The report highlights how these recent losses have reinforced market concerns around aggregation exposure, multi-party liability and prolonged claims development, particularly across marine and infrastructure-related risks.

Andy Foot, Managing Director, Marine, Energy & Political Violence, Howden Re, said:

“The market has remained functional throughout the crisis, which is important. Capacity is still available, but underwriting scrutiny has intensified materially, particularly around transit exposures, WTPV aggregates and contingent accumulation scenarios.”

Despite mounting losses, Howden Re’s analysis suggests the wider reinsurance market remains capable of absorbing the shock. Capacity across global treaty markets remains abundant, with pricing at the recent 1 April renewals broadly aligned with 1 January outcomes, although reinsurers are closely monitoring inflationary pressures and the potential for further deterioration in marine and specialty claims. 

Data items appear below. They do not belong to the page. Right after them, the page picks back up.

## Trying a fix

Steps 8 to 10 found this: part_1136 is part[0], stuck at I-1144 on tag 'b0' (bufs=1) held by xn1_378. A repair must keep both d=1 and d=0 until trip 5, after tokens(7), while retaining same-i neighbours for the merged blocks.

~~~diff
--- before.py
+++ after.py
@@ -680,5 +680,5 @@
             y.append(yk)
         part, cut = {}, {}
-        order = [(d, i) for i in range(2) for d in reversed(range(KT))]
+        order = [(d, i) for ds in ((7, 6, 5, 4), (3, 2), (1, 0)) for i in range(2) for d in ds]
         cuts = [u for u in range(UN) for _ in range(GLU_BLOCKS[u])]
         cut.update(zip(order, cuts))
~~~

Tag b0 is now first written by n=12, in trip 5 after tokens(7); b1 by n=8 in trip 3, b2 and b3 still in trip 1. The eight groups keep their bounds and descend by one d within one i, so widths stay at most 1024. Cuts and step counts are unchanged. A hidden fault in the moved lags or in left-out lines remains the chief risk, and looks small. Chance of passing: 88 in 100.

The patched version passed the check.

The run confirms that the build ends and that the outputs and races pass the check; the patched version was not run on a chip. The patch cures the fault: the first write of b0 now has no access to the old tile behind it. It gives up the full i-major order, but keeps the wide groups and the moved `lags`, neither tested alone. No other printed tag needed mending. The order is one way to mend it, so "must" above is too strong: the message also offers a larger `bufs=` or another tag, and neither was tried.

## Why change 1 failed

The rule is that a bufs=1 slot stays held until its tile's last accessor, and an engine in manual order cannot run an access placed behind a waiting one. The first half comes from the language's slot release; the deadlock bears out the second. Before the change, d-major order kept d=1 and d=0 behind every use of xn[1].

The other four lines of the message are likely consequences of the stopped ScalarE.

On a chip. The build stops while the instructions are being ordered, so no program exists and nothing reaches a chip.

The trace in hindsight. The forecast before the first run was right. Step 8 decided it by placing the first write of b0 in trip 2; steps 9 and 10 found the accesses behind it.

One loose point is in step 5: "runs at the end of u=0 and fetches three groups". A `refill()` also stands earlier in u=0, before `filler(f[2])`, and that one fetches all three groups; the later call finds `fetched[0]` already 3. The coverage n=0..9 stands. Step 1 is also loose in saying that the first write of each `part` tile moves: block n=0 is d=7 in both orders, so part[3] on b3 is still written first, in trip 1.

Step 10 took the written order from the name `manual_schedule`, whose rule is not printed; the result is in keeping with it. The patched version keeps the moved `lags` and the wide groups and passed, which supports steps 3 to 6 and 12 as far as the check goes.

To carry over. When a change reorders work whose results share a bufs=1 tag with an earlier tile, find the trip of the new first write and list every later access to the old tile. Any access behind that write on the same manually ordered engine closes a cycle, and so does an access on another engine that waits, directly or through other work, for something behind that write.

According to Howden Re, the disruption has already begun feeding through into inflationary components across major commodities, energy supply chains and construction costs.Additionally, OECD growth forecasts have been downgraded as economies adjust to higher energy prices and concentrated supply risks. This is impacting across various industries to differing types of risk across technologythrough to consumer staples.

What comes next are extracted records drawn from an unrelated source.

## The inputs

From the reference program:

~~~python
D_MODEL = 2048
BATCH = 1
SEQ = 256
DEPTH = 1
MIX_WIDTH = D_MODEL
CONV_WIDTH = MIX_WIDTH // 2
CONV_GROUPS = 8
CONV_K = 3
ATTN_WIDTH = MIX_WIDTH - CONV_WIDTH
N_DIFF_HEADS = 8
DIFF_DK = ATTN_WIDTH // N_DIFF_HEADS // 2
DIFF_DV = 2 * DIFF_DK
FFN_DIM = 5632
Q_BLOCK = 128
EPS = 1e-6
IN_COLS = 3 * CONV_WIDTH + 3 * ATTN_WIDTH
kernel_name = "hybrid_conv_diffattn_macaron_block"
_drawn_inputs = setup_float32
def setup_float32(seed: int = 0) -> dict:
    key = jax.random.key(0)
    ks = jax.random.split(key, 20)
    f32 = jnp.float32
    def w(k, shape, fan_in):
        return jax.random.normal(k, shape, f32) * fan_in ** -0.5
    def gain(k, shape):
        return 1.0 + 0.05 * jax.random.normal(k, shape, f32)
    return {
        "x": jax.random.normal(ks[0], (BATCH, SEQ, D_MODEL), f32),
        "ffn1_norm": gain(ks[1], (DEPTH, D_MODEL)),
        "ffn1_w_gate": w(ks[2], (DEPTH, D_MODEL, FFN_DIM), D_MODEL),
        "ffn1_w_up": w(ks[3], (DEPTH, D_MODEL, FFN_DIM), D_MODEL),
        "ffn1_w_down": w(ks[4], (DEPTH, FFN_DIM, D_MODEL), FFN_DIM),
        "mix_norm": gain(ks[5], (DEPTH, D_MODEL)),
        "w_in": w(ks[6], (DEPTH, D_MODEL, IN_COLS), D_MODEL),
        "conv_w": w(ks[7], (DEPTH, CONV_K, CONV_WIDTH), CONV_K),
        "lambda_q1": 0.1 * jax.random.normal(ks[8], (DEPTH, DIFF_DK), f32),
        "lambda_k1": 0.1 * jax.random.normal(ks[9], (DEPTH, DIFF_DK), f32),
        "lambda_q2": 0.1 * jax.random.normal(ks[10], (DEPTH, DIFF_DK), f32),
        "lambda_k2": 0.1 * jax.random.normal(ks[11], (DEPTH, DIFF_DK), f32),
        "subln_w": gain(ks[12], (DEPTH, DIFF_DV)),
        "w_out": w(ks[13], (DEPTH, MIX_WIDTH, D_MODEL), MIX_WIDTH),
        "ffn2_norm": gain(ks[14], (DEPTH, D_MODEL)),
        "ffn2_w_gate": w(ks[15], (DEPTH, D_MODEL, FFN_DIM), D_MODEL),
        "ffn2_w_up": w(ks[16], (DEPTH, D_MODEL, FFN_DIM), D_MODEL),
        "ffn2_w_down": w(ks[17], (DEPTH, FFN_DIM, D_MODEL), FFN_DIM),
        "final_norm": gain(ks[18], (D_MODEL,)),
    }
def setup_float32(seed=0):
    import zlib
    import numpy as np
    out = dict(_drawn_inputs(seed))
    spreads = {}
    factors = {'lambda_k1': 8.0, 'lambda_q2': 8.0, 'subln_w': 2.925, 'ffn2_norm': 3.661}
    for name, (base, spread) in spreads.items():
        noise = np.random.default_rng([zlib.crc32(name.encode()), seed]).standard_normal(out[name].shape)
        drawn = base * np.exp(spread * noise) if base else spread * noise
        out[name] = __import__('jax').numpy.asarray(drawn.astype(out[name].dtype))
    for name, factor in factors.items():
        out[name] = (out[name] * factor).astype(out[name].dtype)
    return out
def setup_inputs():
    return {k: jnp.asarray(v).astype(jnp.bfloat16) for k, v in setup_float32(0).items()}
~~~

Michelle To, Managing Director, Business Intelligence, Howden Re, said:

“The Strait of Hormuz crisis demonstrates how geopolitical conflict can rapidly evolve into a multi-line, macroeconomic insurance event. The impact is not isolated only to specialty classes and the surrounding Middle East markets — there are much wider implications still yet to develop across global supply chains that will affect other lines of business.”

She added:

“Importantly, this event is also testing how the industry models interconnected geopolitical and economic risk. Clients are increasingly focused on resilience, scenario planning and understanding where concentrations exist across their global operations.”

Howden Re’s report concludes that while the immediate shock may remain manageable for the global reinsurance sector, prolonged disruption or further escalation across critical trade chokepoints could materially alter market conditions later in the year.